═════ Stored data

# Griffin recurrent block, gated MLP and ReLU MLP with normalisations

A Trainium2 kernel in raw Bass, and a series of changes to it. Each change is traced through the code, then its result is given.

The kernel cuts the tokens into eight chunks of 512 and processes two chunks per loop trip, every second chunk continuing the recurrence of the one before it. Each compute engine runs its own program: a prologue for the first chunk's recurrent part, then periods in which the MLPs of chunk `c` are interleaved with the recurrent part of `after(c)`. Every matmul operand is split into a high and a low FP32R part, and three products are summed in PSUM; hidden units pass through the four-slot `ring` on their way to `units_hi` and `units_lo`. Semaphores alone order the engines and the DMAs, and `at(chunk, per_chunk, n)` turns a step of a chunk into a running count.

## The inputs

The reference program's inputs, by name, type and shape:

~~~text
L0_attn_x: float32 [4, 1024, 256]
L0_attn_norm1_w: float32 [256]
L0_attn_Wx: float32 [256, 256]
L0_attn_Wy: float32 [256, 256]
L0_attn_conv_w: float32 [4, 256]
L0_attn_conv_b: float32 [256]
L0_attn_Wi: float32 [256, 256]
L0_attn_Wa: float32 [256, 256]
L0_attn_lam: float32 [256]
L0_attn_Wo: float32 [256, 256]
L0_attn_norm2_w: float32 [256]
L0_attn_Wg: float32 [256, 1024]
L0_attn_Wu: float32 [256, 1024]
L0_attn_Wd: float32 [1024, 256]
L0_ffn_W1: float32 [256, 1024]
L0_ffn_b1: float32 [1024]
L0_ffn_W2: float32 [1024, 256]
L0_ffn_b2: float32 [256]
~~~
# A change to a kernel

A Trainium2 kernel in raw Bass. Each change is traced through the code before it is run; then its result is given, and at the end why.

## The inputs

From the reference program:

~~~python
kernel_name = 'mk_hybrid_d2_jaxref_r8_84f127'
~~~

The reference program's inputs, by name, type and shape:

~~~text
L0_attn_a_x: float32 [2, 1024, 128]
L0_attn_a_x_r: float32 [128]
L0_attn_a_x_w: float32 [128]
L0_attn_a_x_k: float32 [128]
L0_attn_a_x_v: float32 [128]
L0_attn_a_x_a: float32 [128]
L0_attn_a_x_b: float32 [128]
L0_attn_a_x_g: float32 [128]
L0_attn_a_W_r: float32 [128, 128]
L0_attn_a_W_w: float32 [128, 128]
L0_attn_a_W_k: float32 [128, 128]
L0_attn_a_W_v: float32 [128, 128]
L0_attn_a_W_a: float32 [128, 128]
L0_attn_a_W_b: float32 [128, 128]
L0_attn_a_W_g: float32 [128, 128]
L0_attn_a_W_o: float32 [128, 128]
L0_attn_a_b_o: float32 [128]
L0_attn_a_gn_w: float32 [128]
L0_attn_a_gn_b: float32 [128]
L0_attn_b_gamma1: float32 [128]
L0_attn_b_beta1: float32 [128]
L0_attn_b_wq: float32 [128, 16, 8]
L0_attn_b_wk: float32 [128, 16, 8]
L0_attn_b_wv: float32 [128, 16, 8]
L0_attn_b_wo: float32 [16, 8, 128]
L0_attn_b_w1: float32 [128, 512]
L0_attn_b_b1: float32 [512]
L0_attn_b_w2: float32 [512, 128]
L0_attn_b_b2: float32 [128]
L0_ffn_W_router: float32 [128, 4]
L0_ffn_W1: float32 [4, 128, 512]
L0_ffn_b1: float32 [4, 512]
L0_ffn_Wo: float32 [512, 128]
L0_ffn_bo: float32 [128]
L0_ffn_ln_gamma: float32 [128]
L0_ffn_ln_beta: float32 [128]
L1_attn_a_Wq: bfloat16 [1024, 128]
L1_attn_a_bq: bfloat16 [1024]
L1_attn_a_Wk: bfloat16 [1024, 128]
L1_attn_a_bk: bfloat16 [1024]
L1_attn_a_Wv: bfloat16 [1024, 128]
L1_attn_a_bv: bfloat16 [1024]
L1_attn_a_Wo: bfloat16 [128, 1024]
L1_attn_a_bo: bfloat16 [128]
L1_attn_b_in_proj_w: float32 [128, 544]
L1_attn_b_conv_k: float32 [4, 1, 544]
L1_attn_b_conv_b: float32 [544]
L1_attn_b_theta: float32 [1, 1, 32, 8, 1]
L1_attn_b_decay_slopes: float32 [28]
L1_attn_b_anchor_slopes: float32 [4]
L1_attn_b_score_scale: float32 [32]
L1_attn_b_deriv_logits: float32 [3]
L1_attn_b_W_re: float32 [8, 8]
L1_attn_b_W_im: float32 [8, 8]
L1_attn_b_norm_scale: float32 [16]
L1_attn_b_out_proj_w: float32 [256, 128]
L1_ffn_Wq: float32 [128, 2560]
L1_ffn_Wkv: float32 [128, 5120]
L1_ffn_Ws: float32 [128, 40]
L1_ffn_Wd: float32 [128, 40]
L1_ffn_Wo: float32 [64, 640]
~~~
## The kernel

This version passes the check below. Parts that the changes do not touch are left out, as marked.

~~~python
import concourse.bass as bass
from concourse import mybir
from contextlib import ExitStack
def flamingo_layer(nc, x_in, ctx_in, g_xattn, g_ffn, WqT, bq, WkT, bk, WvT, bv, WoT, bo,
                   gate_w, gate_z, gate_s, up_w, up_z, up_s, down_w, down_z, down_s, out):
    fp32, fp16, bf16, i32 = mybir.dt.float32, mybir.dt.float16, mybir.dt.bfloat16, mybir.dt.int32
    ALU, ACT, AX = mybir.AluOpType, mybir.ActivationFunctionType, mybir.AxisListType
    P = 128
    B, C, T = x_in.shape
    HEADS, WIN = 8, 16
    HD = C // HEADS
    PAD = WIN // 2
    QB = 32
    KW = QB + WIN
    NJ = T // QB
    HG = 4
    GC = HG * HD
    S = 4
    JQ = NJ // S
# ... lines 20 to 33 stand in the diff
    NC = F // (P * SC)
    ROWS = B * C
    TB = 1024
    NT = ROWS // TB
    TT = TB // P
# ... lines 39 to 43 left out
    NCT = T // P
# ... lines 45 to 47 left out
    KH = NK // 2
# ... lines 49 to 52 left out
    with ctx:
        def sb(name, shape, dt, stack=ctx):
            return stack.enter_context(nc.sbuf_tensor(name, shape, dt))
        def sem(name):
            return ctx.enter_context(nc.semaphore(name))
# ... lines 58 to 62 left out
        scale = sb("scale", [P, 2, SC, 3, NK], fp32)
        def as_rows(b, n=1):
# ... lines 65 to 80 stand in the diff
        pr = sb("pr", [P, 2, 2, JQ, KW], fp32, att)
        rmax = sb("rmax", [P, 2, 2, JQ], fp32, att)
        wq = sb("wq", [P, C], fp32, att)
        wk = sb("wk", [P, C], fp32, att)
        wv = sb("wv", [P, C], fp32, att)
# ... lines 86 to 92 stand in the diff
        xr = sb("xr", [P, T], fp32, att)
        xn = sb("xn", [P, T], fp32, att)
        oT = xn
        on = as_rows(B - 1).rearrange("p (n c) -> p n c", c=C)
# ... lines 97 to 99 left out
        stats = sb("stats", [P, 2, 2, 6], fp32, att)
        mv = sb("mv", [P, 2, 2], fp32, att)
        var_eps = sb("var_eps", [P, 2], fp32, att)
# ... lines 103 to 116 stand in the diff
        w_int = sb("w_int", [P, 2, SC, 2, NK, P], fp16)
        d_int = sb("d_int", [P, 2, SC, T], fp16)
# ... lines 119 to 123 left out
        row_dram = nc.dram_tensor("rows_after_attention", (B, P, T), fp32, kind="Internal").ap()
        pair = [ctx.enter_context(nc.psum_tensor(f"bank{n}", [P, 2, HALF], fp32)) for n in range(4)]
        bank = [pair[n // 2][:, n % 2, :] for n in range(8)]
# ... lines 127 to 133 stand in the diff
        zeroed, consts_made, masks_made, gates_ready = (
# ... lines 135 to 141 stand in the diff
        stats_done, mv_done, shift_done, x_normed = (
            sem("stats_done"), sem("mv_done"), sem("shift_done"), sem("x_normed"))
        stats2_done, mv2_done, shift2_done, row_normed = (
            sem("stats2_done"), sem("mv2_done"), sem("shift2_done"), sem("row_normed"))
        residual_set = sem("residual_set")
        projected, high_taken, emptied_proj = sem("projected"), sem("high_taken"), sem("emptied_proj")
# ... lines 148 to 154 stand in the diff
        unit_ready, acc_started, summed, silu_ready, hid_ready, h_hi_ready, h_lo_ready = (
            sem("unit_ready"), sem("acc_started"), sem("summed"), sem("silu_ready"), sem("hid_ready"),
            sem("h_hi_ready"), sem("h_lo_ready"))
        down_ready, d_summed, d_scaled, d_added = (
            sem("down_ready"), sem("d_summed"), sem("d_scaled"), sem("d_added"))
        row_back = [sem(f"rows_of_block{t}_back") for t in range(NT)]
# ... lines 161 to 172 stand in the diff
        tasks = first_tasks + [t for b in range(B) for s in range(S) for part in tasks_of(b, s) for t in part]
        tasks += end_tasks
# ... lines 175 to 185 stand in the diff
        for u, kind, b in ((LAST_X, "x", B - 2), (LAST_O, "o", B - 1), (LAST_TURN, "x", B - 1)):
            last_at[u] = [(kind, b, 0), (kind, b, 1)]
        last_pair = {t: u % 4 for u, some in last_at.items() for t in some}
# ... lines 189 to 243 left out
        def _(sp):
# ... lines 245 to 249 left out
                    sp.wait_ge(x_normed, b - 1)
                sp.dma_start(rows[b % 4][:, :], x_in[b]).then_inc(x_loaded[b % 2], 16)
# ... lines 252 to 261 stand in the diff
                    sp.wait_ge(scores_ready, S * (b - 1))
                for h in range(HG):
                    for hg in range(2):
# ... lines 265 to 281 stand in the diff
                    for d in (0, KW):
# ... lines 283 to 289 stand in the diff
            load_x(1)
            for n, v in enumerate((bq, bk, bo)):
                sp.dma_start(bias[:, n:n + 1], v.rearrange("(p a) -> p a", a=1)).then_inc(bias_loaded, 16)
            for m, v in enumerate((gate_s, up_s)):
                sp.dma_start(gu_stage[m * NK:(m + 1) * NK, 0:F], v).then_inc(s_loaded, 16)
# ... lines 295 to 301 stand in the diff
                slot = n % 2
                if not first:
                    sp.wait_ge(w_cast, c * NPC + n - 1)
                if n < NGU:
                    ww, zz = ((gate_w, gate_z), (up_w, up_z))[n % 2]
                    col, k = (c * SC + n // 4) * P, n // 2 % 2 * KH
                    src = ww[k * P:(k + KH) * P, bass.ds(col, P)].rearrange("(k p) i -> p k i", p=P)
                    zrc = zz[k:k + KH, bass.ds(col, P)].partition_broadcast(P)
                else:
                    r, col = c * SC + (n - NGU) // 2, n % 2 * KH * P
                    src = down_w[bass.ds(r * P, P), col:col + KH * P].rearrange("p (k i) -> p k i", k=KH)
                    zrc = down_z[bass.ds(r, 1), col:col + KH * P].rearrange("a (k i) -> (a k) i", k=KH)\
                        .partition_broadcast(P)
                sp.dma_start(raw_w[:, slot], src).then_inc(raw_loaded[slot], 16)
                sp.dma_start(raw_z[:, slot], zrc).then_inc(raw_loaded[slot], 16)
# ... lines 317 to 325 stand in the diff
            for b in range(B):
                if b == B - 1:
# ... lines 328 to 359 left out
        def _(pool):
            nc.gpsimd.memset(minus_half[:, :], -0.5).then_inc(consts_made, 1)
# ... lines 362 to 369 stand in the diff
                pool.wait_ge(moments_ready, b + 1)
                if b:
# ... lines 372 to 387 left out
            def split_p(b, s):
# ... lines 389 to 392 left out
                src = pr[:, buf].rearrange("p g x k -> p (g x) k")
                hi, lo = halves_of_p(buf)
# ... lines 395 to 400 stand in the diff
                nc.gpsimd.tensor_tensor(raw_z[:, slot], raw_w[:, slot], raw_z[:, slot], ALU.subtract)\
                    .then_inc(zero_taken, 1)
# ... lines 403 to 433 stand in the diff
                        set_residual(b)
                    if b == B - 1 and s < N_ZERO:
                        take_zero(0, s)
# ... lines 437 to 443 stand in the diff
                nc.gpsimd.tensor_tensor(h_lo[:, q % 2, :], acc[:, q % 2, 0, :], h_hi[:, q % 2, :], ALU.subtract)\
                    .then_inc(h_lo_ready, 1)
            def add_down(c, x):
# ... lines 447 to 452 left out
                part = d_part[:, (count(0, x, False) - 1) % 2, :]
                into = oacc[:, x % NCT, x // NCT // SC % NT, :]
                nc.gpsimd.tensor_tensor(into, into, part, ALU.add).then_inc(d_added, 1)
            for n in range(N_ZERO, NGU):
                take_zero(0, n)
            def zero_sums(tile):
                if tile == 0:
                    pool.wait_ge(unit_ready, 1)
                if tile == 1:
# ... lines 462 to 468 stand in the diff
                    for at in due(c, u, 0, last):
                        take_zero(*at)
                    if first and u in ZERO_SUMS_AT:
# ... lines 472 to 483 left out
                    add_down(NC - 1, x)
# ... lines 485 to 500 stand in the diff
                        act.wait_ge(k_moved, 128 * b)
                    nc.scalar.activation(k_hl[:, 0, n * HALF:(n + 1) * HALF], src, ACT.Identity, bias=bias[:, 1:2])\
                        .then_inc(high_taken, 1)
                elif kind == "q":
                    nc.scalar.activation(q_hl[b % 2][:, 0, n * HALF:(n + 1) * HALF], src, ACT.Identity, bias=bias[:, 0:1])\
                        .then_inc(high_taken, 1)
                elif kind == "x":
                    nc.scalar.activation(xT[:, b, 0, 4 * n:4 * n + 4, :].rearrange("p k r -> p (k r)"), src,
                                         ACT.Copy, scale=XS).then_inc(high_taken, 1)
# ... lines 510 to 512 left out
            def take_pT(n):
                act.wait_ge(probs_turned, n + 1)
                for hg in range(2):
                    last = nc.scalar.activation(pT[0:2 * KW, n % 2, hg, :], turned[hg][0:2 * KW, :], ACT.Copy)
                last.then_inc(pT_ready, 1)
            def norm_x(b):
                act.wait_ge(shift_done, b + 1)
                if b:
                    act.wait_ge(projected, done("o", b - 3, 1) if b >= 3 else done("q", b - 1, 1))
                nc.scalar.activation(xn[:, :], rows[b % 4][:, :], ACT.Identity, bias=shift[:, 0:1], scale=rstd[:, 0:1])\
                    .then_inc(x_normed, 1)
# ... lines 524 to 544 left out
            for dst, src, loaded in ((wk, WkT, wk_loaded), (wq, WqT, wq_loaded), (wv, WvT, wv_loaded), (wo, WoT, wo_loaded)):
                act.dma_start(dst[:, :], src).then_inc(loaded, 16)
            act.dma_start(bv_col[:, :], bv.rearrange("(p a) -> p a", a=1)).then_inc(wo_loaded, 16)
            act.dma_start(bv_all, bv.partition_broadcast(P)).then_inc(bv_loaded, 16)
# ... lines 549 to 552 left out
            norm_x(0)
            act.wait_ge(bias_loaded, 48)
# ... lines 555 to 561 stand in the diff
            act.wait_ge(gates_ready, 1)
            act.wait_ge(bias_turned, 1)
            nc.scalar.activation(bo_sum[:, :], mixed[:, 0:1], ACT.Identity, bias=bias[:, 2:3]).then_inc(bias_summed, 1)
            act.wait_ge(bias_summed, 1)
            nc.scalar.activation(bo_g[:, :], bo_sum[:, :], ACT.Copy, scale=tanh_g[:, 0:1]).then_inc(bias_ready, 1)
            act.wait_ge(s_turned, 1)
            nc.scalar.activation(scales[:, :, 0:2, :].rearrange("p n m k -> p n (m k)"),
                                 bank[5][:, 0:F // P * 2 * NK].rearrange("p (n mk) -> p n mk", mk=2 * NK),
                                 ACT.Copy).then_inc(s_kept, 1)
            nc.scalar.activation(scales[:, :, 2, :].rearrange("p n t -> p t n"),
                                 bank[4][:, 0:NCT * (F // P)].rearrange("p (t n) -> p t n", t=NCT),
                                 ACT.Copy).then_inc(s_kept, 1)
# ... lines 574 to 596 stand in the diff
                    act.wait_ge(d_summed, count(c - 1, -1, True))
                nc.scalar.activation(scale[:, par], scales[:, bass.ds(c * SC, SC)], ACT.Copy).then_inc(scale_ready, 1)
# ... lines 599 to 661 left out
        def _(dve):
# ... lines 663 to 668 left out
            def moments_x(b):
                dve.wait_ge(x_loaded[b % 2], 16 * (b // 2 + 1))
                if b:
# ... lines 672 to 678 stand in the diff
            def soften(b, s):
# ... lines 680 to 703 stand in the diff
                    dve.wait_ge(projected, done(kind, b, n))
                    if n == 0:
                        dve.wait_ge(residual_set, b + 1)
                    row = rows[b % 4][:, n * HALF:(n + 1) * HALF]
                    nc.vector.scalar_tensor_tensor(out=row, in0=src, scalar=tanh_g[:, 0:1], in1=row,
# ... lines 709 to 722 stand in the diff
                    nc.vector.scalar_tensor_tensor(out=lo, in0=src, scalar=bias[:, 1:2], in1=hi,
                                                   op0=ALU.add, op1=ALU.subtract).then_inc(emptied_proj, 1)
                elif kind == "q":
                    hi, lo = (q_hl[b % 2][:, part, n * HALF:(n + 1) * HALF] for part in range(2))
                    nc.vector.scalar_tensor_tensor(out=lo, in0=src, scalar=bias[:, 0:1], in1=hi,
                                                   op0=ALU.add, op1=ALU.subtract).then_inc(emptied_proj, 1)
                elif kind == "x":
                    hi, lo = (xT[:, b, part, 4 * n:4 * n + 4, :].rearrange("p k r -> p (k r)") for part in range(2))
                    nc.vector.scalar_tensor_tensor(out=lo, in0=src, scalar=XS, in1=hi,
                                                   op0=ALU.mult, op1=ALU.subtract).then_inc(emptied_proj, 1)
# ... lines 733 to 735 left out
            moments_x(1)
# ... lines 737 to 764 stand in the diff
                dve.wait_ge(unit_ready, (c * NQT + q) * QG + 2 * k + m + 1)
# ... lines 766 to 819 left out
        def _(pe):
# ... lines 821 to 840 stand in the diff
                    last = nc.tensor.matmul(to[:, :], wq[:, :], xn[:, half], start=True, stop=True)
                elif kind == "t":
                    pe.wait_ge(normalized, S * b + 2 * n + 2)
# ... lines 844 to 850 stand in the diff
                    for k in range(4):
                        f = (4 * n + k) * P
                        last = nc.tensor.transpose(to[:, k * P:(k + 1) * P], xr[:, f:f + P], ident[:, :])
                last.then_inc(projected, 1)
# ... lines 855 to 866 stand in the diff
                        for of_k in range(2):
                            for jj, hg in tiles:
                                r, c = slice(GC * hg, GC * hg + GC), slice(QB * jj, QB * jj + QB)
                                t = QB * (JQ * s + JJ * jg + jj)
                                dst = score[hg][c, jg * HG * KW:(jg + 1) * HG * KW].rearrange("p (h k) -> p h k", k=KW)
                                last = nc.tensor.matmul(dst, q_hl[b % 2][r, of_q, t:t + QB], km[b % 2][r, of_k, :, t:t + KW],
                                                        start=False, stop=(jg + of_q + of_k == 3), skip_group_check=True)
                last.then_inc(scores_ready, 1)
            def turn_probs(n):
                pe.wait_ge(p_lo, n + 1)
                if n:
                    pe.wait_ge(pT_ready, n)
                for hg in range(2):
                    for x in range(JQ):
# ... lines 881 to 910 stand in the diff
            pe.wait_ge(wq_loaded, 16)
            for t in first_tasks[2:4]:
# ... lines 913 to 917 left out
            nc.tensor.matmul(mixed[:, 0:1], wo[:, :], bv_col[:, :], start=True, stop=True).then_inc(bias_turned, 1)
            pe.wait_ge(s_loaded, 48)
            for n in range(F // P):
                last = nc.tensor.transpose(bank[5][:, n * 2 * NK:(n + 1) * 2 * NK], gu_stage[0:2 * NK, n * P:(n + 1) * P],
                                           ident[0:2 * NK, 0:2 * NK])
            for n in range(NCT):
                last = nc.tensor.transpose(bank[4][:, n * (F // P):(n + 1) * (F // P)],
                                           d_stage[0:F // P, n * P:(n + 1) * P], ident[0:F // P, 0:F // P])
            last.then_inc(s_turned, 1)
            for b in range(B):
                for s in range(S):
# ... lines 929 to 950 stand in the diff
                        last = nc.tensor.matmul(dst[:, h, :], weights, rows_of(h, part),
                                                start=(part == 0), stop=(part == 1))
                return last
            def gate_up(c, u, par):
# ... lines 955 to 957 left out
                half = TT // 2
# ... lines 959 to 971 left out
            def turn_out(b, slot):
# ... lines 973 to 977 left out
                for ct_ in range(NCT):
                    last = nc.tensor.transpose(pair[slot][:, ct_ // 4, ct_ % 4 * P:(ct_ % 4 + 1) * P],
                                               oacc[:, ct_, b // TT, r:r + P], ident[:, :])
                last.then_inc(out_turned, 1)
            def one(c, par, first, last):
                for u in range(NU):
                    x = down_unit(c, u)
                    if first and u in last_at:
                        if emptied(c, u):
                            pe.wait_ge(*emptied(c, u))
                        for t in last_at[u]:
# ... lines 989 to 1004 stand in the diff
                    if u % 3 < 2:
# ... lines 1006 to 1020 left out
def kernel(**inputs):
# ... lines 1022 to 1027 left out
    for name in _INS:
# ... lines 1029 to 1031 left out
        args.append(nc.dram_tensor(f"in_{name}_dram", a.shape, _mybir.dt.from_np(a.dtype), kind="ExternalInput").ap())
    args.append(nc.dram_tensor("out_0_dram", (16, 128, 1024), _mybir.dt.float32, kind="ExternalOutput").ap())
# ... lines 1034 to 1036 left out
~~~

══════════

Your task
Please output only the lines from the first line of the entries through the line with "A Trainium2 kernel in raw Bass, and", both included, exactly as written.

Solution for this exercise
# Griffin recurrent block, gated MLP and ReLU MLP with normalisations

A Trainium2 kernel in raw Bass, and a series of changes to it. Each change is traced through the code, then its result is given.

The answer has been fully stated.